Many of the most “pro-Syria” officials are no longer working every day on the conflict. Former U.S. ambassador to Syria Robert Ford left his post earlier this year in frustration with administration policy – specifically, its inaction -- on Syria.

But Ford says he thinks the $500 million the administration has requested to train and equip Syrian rebels is a step in the right direction.

“In the last six months the administration has recognized that this is one big conflict, Iraq and Syria, that it is two fronts of one problem,” Ford says. “You can’t fix it just by addressing Iraq -- you are going to have to deal with the Syria side as well.”

"It is going to be incumbent on the administration and people like me who think there is a moderate Syrian opposition to work with to make that case to the American public, but at same time everyone has to understand this is going to be a long-term process.”

Ford notes that there remain those within the administration who continue to believe the conventional wisdom about the FSA fighters’ lack of coherence and reliability.

“There are people divided in the administration, and they tend to look at The New York Times rather than looking at the granular analysis, and yet The New York Times hasn’t had a reporter in Aleppo in a long time,” Ford said.

(Related: Not Fighting the Islamic State Could Be Worse Than Fighting It)

Many on the Hill share the White House’s long-held desire to stay out of Syria.  While the strikes in Iraq are viewed by many as having congressional authorization, the train-and-equip mission already is running into opposition.

“We’re going to go in and try to carve out 3,000 or 5,000 of those people and say, ‘OK, now we want you to turn right and fight ISIL?'” Democratic Sen. Joe Manchin told reporters Tuesday. He said he would vote against the $500 million train-and-equip proposal. During a House floor debate on Monday, many members asked aloud just how the U.S. would vet and approve the Free Syrian Army rebels to receive equipment, and whether it was possible to be certain they would indeed be “moderate” forces?

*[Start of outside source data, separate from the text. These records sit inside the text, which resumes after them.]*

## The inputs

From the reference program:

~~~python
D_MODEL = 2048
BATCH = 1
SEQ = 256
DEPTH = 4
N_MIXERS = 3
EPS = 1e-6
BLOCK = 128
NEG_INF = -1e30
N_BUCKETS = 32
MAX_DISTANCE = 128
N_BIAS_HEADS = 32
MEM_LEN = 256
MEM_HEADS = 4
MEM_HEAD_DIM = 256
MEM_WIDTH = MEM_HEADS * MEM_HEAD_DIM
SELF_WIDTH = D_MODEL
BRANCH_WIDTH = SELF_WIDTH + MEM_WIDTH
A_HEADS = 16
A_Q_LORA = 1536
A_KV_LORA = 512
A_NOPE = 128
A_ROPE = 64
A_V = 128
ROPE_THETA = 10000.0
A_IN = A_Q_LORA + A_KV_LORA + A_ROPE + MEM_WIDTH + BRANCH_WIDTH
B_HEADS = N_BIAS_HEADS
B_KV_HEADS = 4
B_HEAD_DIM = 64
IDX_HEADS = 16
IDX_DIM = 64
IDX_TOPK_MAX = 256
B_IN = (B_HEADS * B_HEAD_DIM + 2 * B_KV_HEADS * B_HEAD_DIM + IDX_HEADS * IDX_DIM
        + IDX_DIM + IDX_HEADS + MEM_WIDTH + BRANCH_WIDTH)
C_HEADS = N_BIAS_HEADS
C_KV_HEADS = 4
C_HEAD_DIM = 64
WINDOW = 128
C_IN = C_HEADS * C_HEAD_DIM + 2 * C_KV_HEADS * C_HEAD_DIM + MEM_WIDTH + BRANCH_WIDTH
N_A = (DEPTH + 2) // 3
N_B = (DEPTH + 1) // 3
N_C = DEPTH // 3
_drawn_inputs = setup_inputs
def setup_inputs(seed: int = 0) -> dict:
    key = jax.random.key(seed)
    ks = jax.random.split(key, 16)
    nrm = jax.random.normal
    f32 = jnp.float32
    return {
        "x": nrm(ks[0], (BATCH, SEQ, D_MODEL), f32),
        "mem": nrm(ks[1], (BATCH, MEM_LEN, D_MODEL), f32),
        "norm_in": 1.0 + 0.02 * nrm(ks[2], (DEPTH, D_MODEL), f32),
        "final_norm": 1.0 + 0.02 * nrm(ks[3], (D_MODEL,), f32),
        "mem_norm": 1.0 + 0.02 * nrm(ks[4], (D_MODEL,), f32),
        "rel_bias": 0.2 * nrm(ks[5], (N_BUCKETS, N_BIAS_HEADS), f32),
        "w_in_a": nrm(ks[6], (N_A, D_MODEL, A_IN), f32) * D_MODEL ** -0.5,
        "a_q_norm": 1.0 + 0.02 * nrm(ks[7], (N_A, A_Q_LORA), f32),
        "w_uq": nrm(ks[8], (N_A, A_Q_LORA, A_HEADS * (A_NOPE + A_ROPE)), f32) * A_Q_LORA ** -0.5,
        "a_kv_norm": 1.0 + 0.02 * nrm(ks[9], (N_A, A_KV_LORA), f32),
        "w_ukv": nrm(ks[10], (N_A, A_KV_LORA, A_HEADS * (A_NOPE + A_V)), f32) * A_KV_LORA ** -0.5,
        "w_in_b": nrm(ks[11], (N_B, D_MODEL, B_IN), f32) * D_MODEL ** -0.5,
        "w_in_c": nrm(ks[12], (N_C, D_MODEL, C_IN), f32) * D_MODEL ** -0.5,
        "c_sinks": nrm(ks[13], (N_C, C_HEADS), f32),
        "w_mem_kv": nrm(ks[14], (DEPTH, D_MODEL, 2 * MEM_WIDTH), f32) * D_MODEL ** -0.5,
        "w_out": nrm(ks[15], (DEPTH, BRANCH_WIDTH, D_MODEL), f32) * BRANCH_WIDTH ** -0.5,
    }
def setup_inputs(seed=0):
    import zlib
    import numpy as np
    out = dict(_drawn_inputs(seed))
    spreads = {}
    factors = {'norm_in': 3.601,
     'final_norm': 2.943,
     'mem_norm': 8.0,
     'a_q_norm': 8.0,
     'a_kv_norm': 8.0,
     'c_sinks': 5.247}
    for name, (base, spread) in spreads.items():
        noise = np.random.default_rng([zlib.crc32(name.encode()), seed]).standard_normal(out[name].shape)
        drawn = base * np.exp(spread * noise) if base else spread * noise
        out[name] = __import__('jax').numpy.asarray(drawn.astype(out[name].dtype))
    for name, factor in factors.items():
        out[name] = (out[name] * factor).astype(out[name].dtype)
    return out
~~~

These are the same questions the administration has held from the start, former administration officials say. Such concerns were understandable, but eventually the cost of inaction did grow clearer.  Six months in, they say, the national security team wasn’t certain how the endgame might go. But three years later, there are definitely people who could rightly claim they “told you so.”

“The problem with this team is that they believe that they can carve off bits and pieces of stuff and they forget the deep connective tissue you have between some of these crises,” a former Obama administration national security official said on condition of anonymity. “They won’t open their minds up to a worst-case scenario; it is almost like they can’t bear to go there.”

For their part, those who want to see more U.S. intervention in Syria say they hope that the moderate rebels can hang on long enough to continue to hold Aleppo and convince the U.S. public that they are indeed worthy of weapons and support.

“We know a lot of FSA, and at the working level we have been helping them for more than a year,” Ford said. “I am sick of hearing we don’t know who these people are. Baloney.”